Join pushdown on two external tables from the same external source?
This post has NOT been accepted by the mailing list yet.
I'm trying to figure out how to multiple tables from a single external source directly in spark sql. Say I do the following in spark SQL:
CREATE OR REPLACE TEMPORARY VIEW t1 USING jdbc OPTIONS ( dbtable 't1' ...)
CREATE OR REPLACE TEMPORARY VIEW t2 USING jdbc OPTIONS ( dbtable 't2' ...)
SELECT * from t1 join t2 on t1.id = t2.id limit 10;
This query will result in a full table select from t1 and t2 in my jdbc source, which isn't great, but understandable given how I have defined the tables. An optimized query would perhaps only need to select 10 rows from the underlying database.
This would work using the scala API (not sure exactly what the spark SQL equivalent is, or if there is any):
spark.read.jdbc("jdbc:...", "(SELECT * from t1 join t2 on t1.id = t2.id limit 10) as t", new java.util.Properties)

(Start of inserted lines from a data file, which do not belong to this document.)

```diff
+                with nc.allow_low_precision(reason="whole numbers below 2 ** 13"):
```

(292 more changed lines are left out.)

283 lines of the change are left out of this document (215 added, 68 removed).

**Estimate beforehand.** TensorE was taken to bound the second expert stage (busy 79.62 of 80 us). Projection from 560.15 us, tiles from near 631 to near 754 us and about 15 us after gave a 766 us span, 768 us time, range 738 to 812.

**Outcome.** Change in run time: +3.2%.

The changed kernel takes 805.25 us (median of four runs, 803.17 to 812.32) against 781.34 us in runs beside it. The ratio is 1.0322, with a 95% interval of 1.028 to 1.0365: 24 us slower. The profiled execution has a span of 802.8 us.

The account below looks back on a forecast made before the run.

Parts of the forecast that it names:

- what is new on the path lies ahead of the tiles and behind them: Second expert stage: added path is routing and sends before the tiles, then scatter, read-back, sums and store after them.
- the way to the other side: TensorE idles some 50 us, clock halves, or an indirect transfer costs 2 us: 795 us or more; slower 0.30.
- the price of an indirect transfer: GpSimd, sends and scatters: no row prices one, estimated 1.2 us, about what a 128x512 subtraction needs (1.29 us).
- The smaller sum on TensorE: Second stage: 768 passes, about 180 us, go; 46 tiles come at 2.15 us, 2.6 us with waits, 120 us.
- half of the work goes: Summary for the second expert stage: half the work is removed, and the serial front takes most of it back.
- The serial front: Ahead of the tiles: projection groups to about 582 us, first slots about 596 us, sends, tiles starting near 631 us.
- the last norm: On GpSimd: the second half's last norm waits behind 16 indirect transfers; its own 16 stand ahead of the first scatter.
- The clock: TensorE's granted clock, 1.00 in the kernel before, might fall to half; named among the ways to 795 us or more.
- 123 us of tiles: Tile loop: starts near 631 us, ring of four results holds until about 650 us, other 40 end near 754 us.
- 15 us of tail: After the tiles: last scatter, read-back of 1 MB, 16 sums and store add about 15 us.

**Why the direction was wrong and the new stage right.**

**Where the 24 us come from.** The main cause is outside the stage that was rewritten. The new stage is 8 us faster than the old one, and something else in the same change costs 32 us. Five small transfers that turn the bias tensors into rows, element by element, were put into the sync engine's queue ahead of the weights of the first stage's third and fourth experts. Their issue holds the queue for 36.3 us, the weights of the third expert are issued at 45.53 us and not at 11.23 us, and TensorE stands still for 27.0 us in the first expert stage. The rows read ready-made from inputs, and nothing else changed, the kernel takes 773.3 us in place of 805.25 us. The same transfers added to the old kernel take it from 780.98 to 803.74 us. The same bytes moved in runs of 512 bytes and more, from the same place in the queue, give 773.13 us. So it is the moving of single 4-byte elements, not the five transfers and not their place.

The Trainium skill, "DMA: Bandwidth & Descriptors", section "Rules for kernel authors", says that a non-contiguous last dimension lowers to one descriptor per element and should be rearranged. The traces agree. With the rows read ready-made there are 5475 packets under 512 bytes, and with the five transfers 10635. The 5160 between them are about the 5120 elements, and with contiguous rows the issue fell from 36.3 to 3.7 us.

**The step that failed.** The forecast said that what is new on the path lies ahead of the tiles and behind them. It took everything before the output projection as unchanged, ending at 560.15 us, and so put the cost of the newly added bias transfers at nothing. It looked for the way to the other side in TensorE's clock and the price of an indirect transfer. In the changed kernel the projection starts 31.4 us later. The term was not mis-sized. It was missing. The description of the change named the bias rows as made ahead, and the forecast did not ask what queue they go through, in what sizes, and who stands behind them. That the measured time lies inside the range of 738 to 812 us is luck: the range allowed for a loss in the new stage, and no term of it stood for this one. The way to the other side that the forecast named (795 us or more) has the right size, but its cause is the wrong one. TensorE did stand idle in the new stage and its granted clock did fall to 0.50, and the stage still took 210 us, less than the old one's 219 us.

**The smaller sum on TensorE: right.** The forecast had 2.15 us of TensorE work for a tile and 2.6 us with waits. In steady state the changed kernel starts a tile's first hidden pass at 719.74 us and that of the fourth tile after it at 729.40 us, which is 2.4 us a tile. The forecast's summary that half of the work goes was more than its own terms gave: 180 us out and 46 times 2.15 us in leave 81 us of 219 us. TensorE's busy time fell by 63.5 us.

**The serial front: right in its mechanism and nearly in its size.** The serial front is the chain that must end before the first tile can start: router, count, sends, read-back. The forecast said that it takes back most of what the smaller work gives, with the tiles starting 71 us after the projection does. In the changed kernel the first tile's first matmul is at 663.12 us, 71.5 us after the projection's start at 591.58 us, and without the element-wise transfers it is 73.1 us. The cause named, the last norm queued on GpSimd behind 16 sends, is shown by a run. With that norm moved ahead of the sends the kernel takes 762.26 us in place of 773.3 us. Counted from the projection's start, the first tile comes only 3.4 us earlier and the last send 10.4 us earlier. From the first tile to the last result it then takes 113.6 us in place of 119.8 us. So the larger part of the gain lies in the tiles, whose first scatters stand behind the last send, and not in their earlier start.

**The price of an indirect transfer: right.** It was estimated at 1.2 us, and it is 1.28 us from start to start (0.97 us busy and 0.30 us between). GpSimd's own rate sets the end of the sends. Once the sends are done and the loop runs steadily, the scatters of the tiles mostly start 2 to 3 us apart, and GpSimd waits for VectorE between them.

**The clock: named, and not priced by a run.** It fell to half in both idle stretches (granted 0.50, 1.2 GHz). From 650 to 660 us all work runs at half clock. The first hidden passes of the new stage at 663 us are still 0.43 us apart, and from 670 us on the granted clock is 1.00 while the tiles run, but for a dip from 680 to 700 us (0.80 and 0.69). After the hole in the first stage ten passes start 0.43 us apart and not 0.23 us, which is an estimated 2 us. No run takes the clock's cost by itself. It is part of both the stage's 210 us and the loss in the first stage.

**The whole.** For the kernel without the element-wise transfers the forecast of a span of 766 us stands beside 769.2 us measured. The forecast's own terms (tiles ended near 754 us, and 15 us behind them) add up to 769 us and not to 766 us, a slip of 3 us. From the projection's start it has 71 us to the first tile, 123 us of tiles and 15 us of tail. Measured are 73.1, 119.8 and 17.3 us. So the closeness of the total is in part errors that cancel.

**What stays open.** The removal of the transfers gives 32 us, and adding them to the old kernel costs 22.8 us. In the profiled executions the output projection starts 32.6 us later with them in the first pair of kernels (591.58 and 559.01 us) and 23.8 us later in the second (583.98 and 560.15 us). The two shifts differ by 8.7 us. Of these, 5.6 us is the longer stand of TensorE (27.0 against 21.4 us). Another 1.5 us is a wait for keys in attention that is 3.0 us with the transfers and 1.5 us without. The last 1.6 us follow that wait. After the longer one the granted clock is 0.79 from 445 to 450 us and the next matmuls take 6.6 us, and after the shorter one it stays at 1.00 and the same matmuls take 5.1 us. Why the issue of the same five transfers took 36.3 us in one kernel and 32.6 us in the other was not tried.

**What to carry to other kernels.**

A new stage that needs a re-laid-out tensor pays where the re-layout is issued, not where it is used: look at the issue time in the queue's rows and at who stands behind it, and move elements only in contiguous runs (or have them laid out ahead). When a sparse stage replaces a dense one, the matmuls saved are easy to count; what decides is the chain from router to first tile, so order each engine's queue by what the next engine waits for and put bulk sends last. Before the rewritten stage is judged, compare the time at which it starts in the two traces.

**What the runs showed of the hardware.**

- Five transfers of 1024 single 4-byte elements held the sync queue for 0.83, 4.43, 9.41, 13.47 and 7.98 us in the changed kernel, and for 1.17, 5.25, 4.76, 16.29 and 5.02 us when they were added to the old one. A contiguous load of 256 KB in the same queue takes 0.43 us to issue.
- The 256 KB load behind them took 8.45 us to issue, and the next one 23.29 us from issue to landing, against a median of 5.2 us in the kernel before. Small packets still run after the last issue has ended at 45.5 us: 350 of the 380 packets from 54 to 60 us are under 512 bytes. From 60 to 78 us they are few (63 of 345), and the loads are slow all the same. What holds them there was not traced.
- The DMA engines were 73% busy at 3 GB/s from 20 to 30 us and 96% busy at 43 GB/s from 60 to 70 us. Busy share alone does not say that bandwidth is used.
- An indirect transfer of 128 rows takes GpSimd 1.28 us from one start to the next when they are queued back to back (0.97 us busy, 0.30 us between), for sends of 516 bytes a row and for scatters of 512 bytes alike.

However, this method seems cumbersome to use for every query I might want to run on my remote jdbc DB (requires writing a query in a string, and doesn't use spark sql). Ideally, I would want something like defining an entire database using the JDBC source, so that queries using only tables from that source could be entirely pushed down to the underlying database. Does anyone know a better approach to this problem, or even more generally how to have a nicer integration with spark sql and remote database using some other approach or tool?